EXERCISE OBJECTIVE » From the first line to the last, write out the records below exactly as they appear.

THE INPUT »
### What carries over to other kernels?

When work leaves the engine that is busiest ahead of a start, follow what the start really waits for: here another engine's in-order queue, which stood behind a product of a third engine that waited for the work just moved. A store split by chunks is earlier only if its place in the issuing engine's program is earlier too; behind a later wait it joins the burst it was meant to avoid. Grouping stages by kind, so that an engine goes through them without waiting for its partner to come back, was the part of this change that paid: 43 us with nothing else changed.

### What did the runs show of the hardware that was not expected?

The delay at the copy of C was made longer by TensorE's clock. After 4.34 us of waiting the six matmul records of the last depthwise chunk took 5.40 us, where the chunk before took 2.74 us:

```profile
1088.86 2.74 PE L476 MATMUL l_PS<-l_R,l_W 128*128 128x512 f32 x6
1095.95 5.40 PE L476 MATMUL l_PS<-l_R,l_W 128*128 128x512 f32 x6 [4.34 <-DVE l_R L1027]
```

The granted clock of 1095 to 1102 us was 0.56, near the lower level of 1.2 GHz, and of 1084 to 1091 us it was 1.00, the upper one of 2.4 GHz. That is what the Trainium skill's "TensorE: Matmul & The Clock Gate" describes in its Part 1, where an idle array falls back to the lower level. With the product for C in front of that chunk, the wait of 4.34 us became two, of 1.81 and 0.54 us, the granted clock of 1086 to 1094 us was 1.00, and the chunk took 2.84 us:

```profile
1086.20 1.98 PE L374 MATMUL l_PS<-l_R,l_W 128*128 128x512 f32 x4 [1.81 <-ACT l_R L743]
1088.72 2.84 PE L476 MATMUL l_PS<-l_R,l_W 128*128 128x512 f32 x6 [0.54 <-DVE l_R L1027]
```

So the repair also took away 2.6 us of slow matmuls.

EXPECTED ANSWER »
### What carries over to other kernels?

When work leaves the engine that is busiest ahead of a start, follow what the start really waits for: here another engine's in-order queue, which stood behind a product of a third engine that waited for the work just moved. A store split by chunks is earlier only if its place in the issuing engine's program is earlier too; behind a later wait it joins the burst it was meant to avoid. Grouping stages by kind, so that an engine goes through them without waiting for its partner to come back, was the part of this change that paid: 43 us with nothing else changed.

### What did the runs show of the hardware that was not expected?

The delay at the copy of C was made longer by TensorE's clock. After 4.34 us of waiting the six matmul records of the last depthwise chunk took 5.40 us, where the chunk before took 2.74 us:

```profile
1088.86 2.74 PE L476 MATMUL l_PS<-l_R,l_W 128*128 128x512 f32 x6
1095.95 5.40 PE L476 MATMUL l_PS<-l_R,l_W 128*128 128x512 f32 x6 [4.34 <-DVE l_R L1027]
```

The granted clock of 1095 to 1102 us was 0.56, near the lower level of 1.2 GHz, and of 1084 to 1091 us it was 1.00, the upper one of 2.4 GHz. That is what the Trainium skill's "TensorE: Matmul & The Clock Gate" describes in its Part 1, where an idle array falls back to the lower level. With the product for C in front of that chunk, the wait of 4.34 us became two, of 1.81 and 0.54 us, the granted clock of 1086 to 1094 us was 1.00, and the chunk took 2.84 us:

```profile
1086.20 1.98 PE L374 MATMUL l_PS<-l_R,l_W 128*128 128x512 f32 x4 [1.81 <-ACT l_R L743]
1088.72 2.84 PE L476 MATMUL l_PS<-l_R,l_W 128*128 128x512 f32 x6 [0.54 <-DVE l_R L1027]
```

So the repair also took away 2.6 us of slow matmuls.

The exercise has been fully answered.